Look for the word "names" in the entries below, then copy every line that has it.
★ ★ ★ ★
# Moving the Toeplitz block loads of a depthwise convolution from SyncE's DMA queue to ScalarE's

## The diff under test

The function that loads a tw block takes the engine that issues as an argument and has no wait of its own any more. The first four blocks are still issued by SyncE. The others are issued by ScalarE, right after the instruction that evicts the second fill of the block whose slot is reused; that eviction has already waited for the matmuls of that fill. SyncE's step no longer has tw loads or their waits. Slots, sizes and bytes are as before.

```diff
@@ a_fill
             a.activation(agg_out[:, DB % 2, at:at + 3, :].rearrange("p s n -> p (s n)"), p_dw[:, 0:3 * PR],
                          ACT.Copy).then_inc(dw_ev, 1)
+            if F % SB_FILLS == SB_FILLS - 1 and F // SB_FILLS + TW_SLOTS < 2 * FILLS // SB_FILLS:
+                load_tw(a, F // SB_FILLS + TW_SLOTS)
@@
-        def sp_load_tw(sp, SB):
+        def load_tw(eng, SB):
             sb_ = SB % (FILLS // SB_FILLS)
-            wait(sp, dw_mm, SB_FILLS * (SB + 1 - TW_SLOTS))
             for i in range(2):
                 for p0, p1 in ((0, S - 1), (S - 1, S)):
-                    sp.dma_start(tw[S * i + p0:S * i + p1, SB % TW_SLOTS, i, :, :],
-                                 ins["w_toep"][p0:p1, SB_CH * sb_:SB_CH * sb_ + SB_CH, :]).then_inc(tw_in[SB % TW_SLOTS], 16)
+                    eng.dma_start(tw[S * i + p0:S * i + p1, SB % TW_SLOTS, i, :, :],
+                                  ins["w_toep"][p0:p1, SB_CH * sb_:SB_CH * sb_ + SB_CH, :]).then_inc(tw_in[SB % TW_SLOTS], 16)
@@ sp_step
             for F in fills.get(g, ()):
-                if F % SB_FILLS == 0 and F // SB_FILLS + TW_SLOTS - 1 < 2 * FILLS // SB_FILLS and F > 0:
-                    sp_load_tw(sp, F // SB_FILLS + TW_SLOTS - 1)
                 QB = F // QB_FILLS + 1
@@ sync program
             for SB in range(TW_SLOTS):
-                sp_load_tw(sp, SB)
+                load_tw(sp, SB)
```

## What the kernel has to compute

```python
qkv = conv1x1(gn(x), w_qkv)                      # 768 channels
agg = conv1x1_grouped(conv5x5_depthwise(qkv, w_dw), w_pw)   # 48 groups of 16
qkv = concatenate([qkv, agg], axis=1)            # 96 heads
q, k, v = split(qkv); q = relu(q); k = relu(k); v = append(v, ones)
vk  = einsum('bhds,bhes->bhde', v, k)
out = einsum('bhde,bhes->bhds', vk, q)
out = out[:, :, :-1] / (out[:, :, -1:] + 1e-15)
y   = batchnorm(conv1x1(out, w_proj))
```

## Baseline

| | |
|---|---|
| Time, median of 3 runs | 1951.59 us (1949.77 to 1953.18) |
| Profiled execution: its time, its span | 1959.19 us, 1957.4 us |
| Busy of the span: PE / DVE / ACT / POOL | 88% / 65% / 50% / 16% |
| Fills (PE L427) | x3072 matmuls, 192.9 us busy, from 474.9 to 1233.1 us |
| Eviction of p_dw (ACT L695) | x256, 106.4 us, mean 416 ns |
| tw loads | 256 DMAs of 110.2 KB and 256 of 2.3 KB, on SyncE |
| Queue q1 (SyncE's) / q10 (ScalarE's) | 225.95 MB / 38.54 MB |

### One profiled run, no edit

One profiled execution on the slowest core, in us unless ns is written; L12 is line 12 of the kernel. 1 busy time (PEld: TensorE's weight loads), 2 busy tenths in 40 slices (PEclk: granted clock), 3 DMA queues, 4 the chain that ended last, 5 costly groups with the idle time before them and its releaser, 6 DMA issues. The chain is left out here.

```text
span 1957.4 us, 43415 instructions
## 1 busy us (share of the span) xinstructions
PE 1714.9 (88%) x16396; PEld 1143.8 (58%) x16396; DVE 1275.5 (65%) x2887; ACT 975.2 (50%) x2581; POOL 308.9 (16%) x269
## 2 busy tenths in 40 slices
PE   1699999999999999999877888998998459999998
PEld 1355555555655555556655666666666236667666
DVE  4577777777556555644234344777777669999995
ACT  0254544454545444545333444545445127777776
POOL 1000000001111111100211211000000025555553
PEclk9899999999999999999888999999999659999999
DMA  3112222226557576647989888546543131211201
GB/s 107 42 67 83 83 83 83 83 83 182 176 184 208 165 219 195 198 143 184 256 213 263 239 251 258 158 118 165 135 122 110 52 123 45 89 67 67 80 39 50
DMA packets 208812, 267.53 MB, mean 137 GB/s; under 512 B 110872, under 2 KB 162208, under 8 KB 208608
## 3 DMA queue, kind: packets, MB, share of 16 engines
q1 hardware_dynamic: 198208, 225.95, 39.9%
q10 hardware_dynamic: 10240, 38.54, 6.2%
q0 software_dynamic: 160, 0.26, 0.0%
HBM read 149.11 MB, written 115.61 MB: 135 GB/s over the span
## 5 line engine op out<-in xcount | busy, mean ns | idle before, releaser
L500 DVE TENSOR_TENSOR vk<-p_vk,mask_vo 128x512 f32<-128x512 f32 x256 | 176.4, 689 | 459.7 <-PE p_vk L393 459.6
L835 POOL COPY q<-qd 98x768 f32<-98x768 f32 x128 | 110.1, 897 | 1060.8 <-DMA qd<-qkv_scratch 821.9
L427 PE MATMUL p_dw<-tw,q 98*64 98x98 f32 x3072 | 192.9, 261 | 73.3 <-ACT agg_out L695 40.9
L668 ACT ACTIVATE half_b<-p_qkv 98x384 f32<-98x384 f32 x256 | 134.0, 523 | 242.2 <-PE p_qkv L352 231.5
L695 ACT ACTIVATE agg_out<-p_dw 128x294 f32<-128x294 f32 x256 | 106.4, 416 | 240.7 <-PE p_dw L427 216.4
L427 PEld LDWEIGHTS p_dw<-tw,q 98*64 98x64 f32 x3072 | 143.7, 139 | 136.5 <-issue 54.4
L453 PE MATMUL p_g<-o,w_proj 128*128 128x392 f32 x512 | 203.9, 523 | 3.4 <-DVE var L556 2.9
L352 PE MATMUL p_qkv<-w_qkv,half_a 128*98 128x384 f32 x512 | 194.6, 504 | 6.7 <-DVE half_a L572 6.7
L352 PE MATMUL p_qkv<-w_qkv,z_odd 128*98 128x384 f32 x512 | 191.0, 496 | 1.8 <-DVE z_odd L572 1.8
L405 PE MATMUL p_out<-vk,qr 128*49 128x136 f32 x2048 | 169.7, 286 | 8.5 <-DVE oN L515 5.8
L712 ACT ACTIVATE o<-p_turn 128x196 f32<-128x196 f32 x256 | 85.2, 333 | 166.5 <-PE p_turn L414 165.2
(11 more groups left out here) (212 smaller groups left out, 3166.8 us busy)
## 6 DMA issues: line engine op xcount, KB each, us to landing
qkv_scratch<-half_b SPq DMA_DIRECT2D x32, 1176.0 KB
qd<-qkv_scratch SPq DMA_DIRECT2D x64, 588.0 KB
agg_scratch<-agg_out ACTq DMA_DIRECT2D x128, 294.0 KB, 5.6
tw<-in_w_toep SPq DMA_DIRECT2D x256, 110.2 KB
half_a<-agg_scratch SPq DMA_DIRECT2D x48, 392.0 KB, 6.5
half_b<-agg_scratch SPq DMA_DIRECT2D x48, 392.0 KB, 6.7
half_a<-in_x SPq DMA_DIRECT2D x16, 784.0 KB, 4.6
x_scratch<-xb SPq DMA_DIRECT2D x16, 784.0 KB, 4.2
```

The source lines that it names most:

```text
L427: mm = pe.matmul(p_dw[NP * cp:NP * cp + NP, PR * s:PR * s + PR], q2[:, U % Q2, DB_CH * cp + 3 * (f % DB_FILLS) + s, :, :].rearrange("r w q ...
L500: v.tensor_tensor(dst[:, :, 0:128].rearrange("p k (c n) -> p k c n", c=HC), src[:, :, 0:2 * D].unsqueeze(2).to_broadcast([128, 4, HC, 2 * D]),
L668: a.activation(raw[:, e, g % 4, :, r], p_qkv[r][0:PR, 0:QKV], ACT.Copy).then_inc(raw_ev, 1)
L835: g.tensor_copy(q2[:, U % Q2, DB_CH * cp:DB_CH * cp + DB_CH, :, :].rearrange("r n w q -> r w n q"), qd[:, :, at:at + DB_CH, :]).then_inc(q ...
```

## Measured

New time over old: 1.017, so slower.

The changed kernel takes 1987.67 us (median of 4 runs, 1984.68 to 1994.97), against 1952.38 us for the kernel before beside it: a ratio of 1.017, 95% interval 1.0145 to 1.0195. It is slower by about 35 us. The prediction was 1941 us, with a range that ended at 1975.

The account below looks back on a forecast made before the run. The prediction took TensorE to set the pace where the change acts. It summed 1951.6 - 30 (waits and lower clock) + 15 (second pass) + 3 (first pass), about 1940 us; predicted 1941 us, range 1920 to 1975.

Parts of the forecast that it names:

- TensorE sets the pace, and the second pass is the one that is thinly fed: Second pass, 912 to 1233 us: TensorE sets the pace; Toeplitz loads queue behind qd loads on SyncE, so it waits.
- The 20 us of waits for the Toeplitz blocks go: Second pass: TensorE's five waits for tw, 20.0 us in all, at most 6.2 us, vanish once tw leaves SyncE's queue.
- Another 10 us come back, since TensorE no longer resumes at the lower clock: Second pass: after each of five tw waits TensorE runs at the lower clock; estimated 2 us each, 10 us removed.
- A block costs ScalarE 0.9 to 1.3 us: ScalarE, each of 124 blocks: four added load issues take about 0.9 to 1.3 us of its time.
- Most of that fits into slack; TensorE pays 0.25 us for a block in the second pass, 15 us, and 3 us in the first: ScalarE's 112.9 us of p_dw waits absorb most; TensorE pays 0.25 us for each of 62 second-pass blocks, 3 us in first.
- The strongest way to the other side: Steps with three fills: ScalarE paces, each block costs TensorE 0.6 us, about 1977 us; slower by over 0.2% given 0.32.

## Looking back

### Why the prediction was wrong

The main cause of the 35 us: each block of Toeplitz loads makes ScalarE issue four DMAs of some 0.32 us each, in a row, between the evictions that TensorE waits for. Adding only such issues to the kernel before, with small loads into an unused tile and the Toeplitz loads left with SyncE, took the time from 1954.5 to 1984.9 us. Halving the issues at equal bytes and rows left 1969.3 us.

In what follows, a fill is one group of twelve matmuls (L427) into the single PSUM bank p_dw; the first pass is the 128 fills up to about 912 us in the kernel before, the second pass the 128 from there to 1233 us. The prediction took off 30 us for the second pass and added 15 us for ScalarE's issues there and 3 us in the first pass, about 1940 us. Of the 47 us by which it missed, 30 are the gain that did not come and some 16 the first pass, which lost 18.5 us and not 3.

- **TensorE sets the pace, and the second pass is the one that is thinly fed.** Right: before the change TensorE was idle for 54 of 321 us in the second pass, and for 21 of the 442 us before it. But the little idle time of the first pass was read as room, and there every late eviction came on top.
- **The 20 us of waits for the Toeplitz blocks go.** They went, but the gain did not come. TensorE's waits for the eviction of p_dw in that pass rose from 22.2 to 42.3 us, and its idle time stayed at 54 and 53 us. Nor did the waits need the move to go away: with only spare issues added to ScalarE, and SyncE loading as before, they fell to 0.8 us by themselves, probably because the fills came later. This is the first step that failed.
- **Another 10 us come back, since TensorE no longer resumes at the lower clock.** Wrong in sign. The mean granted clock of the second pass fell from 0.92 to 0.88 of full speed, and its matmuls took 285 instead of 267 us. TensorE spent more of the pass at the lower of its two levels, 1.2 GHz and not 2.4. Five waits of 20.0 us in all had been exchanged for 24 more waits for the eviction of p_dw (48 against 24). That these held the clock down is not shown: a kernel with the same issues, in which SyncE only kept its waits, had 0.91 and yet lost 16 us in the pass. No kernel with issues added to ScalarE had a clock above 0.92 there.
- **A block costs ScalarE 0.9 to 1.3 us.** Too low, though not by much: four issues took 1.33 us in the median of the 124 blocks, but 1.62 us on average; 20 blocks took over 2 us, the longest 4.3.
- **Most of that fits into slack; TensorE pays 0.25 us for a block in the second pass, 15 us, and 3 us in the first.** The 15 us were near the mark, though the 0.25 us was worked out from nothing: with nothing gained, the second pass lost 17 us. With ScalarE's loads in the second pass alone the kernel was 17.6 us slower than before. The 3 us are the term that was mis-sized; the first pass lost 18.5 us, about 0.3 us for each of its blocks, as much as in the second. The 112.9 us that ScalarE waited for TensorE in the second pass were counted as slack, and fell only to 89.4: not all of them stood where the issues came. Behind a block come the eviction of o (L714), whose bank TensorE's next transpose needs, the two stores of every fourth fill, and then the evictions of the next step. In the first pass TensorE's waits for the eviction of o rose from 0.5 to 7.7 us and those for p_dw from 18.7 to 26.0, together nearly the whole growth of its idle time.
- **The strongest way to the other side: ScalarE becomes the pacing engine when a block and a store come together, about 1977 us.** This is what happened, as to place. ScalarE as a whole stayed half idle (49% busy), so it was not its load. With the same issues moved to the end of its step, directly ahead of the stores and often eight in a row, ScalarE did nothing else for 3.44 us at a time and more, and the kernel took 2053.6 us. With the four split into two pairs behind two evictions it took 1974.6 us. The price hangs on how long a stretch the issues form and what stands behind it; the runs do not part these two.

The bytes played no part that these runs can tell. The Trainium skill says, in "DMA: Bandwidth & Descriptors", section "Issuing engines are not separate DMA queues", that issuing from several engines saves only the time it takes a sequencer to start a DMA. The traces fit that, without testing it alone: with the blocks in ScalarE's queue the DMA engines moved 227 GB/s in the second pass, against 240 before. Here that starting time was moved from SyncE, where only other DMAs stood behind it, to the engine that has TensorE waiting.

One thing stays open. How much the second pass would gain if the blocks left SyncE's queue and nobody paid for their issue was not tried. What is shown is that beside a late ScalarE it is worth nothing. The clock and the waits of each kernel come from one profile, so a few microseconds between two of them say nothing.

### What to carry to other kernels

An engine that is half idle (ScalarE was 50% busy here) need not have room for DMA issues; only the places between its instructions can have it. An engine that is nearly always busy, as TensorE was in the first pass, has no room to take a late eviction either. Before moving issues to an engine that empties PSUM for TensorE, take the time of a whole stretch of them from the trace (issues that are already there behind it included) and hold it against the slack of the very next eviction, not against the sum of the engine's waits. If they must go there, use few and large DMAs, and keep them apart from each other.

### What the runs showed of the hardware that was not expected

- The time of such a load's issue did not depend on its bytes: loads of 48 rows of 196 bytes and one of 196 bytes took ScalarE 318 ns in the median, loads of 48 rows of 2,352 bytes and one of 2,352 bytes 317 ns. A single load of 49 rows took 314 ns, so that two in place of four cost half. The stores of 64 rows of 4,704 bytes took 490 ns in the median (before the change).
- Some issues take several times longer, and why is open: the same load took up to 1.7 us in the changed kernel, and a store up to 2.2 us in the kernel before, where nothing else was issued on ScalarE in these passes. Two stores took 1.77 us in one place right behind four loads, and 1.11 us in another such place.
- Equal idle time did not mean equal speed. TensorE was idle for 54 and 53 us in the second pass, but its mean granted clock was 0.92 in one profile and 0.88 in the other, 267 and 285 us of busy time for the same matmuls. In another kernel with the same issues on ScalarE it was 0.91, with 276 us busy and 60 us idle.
★ ★ ★ ★
Your solution:
The source lines that it names most:
Parts of the forecast that it names:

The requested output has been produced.